2. Recommendation for NIH to implement:
   
   
   • NIH should take a proactive stance in advocating the use of autopsy material for research in diseases of the central nervous system.
     
     
   • NIH should "educate" CSR Study Sections to help them appreciate the scientific validity and importance of grant applications using PM tissue. Use of PM tissue is often characterized by study sections as descriptive, or lacking a hypothesis-driven approach. This characterization is often at odds with the publication of data from PM studies in journals with the highest scientific impact.
     
     
   • NIH should establish a Special Emphasis Panel to review highly specialized grant applications that focus on the use of PM tissue.
     
     
   • NIH should earmark stabilized funding mechanisms for studies of PM tissue. This could include, but is not limited to, RFAs, cutting-edge/high-risk studies, or other multi-center networks. These mechanisms should support banking infrastructures at a minimum to help defray the high expense of obtaining and preserving the highest quality tissue possible.
     
     
   • Brain banks and tissue repositories should be networked through a common database so that investigators could query the database for tissue availability, request tissue, share pathological workups, and share data where appropriate.
     
     
   • Additional studies should be encouraged to establish optimal conditions for tissue preparation and preservation to include the "unfixing" of already-fixed tissues. Certain repositories have very large numbers of fixed tissues, but their use with some experimental approaches is currently restricted by fixation.
     
     
   • NIH should encourage establishment of effective collaborations/sharing of scarce control cases through effective brain bank networking.
     
     
   • NIH should encourage international collaborations that allows comparison of very different patient cohorts.
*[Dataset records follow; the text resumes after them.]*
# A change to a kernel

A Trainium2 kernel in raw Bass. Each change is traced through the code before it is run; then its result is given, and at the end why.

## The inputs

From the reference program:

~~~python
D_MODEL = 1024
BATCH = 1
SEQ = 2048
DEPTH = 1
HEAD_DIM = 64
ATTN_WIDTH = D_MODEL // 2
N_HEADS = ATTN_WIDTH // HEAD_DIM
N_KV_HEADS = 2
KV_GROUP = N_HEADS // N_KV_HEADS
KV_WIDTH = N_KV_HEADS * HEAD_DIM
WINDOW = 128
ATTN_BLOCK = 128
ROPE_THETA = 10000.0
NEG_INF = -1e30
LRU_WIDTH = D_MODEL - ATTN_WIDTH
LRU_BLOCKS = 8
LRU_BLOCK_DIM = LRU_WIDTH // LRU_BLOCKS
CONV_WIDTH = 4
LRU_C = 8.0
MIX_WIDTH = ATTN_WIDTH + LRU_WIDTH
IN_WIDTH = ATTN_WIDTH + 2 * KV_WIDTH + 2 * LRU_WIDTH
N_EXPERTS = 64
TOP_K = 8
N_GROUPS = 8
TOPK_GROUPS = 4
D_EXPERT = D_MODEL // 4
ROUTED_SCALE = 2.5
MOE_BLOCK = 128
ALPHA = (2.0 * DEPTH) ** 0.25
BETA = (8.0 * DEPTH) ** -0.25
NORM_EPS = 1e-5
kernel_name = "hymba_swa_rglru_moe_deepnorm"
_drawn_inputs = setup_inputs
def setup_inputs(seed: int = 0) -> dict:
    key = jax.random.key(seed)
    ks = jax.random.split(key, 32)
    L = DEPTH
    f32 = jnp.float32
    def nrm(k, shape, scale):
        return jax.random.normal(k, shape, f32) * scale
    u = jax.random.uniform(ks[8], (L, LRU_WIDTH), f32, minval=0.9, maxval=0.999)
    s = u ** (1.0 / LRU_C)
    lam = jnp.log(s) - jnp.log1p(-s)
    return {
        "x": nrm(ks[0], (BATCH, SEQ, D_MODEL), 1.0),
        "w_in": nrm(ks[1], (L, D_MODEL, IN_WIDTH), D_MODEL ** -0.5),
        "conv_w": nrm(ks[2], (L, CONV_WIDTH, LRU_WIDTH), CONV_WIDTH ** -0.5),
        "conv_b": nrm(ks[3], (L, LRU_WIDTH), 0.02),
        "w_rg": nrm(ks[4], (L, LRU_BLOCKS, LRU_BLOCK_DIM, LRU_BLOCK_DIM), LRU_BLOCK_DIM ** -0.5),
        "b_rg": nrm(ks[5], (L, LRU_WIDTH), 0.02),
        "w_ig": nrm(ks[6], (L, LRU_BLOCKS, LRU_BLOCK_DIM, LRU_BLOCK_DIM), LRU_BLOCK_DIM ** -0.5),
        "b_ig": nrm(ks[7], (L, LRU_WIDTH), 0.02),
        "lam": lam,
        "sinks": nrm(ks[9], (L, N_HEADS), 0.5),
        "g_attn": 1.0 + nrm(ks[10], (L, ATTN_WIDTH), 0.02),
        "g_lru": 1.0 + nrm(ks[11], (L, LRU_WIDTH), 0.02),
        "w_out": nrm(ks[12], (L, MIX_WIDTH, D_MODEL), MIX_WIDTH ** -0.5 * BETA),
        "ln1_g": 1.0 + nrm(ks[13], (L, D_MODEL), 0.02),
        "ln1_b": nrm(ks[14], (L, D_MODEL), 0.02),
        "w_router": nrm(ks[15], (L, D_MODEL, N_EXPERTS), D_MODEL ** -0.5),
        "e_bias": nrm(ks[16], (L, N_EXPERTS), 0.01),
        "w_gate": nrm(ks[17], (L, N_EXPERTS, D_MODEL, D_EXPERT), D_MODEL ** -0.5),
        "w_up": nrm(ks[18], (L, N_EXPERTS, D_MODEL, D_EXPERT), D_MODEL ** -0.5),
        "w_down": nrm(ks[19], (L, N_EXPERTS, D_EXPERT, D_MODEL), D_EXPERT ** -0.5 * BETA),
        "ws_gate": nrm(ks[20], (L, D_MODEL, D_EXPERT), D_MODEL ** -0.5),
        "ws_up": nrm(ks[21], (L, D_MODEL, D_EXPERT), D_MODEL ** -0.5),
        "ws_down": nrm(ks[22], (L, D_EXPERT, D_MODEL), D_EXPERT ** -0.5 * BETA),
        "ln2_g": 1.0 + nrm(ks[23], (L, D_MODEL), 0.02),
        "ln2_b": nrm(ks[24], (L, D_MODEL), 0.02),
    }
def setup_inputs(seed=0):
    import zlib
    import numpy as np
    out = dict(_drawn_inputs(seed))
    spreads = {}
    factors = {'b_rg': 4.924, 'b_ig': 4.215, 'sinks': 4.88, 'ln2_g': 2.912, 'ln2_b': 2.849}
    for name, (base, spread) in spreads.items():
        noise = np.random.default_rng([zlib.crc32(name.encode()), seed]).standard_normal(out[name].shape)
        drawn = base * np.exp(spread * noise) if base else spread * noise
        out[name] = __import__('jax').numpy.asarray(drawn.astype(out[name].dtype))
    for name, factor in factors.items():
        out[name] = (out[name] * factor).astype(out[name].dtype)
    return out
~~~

Barriers to international collaboration in brain banking may be more perceived than real since mutually acceptable consent procedures and ethical approval for brain banking may already be in place.
     
     
   • Finally, postmortem human brain tissue should prove increasingly valuable for any brain related institute in efforts to elucidate normal brain development and/or disease related pathophysiology. This should be of value to the NINDS, NIMH, NIDA, NIAAA, NIA, NICHD, NEI and NIDCD and their intramural research programs.